If a line holds the word "cleared", copy it from the entries.

═════ Data for analysis ═════

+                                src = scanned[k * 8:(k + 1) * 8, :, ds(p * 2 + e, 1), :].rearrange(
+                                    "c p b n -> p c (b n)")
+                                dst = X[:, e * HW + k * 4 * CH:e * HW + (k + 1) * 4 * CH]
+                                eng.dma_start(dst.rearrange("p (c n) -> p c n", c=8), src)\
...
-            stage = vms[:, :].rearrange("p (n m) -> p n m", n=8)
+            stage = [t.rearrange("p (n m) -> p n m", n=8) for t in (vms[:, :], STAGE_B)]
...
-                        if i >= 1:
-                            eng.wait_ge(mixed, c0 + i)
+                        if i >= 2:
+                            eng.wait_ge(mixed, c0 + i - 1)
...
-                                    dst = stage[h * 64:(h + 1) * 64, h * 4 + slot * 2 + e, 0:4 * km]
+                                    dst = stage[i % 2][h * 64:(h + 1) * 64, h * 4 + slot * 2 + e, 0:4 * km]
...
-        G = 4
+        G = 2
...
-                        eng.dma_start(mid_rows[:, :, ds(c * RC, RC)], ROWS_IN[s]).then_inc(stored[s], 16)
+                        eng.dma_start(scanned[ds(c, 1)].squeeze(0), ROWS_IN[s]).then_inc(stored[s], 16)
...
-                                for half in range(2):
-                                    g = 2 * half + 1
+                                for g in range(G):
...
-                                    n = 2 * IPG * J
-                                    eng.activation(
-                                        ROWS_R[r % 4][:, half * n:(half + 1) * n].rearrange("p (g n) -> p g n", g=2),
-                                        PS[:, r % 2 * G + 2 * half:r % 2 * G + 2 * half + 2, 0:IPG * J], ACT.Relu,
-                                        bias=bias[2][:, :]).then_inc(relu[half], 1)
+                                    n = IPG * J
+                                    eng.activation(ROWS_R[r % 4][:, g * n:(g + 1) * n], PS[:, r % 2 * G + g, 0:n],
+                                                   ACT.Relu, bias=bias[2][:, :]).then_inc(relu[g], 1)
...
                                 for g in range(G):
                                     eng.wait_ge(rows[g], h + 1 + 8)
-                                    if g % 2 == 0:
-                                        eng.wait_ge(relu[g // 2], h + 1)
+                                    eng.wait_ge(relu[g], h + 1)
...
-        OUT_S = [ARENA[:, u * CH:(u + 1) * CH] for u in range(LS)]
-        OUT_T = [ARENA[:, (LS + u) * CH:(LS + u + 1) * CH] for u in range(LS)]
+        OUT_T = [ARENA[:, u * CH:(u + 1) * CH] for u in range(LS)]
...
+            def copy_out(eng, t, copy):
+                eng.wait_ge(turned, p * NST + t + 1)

═════
═════ Data for analysis ═════

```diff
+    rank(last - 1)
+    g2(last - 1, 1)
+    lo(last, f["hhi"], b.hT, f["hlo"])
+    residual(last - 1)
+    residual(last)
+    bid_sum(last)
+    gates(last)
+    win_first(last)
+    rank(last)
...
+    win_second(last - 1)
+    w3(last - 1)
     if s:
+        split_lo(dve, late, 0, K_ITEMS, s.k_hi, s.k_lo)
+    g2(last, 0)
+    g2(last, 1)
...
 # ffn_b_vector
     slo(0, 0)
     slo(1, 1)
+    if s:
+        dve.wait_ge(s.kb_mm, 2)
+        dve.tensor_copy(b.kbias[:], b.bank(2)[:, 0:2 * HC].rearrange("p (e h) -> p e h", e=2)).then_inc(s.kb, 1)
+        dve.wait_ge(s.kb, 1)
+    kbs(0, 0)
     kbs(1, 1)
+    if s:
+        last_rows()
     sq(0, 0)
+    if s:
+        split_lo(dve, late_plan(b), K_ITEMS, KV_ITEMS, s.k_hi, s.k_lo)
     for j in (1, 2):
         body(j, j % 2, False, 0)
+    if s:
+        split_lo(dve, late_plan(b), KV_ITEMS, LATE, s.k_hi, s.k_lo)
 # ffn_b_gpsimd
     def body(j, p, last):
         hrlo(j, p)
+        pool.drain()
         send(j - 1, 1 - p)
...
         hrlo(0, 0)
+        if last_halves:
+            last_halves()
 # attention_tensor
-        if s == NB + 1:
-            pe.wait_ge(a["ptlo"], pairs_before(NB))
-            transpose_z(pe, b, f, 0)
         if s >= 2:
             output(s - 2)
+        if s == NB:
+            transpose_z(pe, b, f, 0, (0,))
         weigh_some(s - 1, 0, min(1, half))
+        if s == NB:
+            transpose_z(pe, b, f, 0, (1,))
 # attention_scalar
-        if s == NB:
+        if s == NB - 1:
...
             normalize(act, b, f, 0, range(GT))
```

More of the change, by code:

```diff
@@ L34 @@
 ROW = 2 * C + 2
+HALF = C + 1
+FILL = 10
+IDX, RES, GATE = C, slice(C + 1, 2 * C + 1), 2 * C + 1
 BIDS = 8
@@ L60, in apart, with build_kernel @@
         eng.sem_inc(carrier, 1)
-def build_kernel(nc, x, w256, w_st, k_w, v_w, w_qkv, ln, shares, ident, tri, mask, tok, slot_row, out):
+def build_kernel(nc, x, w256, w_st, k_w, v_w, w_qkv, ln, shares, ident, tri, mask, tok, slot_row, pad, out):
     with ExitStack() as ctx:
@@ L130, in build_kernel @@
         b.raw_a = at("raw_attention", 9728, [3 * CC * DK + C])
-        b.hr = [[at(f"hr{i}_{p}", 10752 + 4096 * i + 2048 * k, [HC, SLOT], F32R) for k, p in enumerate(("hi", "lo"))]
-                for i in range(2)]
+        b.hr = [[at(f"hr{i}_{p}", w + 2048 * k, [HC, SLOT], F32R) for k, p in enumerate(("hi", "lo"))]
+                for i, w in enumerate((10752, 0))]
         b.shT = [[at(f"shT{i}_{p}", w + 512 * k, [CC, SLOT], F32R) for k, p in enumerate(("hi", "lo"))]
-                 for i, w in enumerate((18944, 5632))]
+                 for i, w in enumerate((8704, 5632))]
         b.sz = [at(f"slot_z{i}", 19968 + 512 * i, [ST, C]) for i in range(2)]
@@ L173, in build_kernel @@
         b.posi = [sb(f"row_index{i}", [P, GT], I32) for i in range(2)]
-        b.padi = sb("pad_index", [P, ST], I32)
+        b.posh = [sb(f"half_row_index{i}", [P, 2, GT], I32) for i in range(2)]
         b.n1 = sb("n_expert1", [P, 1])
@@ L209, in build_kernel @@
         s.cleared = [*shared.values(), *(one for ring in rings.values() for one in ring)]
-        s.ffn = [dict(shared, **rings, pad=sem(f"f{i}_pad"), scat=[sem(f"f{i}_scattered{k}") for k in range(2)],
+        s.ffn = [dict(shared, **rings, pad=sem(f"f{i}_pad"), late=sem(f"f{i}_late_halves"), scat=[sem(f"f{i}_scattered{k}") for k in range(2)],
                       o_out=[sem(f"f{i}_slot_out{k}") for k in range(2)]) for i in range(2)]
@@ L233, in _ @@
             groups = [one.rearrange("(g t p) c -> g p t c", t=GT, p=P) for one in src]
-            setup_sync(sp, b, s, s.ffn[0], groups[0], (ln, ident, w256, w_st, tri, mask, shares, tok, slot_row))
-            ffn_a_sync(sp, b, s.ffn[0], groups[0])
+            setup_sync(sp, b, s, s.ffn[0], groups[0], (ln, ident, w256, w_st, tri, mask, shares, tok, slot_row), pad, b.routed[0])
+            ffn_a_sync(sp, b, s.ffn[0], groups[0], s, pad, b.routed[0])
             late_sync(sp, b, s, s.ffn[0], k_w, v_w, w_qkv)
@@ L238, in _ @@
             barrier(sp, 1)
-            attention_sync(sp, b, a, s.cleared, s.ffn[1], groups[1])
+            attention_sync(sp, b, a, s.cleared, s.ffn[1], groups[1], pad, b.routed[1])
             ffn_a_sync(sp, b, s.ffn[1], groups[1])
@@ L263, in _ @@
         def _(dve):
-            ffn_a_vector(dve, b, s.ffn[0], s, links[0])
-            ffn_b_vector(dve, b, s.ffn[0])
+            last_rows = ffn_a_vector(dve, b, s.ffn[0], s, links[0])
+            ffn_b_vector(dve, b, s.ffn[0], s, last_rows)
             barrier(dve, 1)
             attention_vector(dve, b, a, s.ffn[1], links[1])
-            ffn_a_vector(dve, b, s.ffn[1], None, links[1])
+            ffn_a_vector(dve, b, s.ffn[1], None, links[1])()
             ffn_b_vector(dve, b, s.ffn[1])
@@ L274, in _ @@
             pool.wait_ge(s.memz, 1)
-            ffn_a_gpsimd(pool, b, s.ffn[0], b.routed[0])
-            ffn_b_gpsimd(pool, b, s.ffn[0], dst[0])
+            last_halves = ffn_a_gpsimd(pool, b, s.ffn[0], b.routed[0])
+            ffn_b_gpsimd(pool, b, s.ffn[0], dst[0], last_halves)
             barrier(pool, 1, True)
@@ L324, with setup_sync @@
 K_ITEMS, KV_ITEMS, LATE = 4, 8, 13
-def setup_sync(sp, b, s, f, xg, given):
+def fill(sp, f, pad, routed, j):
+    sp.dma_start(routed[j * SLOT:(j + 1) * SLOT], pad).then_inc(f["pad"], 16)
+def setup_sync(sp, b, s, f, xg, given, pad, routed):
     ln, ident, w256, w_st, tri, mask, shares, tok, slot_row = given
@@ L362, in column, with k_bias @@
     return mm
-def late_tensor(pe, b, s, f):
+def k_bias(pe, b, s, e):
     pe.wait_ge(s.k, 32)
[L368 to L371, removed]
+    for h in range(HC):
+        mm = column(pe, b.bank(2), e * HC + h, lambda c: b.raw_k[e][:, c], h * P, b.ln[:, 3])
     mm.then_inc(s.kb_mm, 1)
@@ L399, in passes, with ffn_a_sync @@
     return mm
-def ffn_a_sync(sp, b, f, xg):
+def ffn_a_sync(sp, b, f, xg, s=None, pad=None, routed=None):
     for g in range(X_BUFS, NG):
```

═════
═════ Data for analysis ═════

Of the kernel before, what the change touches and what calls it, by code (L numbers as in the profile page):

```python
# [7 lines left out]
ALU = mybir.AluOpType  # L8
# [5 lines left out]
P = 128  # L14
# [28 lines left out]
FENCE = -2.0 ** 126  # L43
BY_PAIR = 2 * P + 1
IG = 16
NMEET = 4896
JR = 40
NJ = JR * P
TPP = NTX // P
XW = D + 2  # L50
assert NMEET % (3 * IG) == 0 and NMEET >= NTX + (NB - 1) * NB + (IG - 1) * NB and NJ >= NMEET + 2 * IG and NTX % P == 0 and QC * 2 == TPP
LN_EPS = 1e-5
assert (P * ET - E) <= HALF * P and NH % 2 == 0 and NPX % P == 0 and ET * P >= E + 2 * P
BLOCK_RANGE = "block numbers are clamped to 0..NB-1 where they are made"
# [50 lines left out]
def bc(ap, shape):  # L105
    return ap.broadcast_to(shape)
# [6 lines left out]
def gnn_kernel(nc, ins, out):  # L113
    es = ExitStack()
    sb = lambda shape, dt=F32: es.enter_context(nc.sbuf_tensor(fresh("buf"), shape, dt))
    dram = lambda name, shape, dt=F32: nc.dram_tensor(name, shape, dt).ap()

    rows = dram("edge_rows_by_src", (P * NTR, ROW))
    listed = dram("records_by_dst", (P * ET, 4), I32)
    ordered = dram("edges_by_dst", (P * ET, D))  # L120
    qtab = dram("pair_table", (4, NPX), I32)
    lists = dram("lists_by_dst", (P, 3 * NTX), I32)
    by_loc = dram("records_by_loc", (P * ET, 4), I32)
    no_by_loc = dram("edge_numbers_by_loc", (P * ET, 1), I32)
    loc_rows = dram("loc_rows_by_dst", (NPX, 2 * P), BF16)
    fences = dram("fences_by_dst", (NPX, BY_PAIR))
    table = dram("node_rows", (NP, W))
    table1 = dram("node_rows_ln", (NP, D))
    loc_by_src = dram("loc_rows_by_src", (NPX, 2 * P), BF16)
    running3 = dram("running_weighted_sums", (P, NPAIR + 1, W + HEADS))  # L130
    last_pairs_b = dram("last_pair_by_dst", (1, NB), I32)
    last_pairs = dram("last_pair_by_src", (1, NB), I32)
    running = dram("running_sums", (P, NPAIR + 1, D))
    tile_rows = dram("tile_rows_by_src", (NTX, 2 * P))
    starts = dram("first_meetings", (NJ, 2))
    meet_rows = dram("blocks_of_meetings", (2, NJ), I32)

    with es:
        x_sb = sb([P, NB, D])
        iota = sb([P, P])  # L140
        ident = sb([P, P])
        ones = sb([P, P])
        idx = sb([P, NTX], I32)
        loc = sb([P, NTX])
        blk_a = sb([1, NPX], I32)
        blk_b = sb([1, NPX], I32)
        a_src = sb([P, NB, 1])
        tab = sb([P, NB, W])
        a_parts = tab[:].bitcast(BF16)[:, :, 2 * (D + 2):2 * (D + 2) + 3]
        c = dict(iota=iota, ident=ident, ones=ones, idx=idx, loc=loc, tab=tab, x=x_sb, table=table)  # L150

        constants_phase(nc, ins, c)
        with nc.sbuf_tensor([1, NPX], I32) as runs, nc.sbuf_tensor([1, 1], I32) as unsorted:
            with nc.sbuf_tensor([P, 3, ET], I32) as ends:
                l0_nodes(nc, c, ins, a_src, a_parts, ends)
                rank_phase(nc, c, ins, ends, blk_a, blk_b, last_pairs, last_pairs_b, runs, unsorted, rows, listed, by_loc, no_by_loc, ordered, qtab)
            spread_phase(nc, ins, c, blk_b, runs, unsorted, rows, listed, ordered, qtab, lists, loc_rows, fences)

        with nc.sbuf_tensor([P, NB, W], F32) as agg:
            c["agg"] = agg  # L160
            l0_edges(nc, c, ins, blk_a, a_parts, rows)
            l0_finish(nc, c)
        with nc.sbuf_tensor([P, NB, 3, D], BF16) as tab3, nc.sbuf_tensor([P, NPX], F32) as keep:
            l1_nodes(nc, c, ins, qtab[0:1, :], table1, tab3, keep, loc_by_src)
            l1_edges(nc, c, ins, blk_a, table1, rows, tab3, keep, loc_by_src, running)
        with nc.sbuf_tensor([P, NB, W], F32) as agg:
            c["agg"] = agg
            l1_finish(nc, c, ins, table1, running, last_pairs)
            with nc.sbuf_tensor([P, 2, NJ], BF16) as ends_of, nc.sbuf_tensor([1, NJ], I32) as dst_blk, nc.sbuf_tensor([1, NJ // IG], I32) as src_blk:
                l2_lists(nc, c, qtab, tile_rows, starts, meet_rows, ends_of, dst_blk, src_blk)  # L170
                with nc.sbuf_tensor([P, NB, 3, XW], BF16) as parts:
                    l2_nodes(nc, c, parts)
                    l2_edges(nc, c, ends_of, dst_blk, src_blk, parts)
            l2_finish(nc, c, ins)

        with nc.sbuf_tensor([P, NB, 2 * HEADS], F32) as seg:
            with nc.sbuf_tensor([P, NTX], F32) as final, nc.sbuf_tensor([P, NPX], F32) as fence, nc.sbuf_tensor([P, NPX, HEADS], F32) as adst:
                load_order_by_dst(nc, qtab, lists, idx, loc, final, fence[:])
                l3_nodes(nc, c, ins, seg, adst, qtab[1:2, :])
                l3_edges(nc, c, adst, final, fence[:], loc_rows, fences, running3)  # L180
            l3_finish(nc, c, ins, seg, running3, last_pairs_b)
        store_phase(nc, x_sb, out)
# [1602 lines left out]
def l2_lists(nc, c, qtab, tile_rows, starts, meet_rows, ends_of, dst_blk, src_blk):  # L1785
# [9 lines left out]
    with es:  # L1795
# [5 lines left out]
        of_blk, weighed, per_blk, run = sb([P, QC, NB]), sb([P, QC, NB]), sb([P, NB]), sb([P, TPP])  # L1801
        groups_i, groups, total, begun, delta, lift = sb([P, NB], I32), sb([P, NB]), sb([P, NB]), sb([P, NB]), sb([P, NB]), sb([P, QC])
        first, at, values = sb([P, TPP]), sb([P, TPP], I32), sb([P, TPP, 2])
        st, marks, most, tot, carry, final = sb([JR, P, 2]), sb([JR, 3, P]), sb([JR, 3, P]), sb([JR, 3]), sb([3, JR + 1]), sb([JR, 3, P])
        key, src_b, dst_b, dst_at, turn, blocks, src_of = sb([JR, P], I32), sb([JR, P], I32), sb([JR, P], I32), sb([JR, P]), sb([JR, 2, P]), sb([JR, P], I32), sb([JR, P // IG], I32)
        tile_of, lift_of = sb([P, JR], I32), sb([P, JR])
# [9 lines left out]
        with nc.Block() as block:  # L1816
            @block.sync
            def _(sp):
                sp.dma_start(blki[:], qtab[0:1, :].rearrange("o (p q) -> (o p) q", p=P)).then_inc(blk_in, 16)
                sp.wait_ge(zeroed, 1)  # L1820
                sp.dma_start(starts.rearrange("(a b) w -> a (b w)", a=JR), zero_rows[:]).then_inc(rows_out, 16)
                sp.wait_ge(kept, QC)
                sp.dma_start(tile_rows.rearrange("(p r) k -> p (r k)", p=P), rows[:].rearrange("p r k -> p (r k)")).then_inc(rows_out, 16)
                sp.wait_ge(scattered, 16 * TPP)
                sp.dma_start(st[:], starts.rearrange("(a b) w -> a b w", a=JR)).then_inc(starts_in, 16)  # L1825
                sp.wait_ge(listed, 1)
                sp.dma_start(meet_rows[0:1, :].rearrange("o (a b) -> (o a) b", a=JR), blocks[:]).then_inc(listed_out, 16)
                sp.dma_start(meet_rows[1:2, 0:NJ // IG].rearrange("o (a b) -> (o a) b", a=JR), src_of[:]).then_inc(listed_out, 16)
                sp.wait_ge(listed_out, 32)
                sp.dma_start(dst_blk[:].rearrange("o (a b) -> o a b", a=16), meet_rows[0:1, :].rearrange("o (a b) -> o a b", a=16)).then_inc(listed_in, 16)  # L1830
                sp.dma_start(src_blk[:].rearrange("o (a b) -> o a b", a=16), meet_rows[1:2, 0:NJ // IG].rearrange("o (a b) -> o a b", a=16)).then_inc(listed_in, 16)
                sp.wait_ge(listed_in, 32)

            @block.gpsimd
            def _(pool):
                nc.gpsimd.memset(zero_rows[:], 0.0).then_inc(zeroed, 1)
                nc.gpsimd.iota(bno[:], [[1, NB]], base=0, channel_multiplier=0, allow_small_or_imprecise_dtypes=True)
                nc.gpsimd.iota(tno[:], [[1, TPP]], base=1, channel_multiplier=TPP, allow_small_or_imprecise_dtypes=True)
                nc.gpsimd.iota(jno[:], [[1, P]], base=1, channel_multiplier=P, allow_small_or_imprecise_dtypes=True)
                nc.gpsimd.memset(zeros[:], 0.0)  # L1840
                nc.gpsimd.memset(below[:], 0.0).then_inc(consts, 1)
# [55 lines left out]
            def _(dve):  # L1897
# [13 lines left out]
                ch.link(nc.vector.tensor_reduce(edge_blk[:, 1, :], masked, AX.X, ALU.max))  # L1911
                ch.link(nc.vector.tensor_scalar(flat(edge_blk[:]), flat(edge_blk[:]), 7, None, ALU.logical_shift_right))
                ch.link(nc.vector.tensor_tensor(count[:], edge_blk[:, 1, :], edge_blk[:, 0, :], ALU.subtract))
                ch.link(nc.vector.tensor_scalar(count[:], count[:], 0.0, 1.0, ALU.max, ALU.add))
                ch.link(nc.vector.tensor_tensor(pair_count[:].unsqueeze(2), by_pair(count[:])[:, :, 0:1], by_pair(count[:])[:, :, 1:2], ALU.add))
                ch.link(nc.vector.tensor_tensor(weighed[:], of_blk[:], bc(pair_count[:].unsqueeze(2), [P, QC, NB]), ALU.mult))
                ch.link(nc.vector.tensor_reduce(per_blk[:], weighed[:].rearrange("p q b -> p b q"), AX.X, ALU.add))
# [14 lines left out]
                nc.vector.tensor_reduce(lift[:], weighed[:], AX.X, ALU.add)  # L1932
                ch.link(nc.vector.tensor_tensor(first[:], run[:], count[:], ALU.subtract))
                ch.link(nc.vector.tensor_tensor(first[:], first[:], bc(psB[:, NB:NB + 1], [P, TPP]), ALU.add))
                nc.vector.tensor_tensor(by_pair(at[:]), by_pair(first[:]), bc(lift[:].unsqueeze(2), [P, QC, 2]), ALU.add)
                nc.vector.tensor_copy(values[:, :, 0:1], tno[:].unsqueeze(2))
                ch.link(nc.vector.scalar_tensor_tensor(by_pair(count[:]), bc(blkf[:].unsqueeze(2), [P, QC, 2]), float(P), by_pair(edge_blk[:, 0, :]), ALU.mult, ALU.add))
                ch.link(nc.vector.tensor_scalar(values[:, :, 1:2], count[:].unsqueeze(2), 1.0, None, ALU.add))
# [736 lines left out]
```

═════

• Written answer
         s.cleared = [*shared.values(), *(one for ring in rings.values() for one in ring)]
-            attention_sync(sp, b, a, s.cleared, s.ffn[1], groups[1])
+            attention_sync(sp, b, a, s.cleared, s.ffn[1], groups[1], pad, b.routed[1])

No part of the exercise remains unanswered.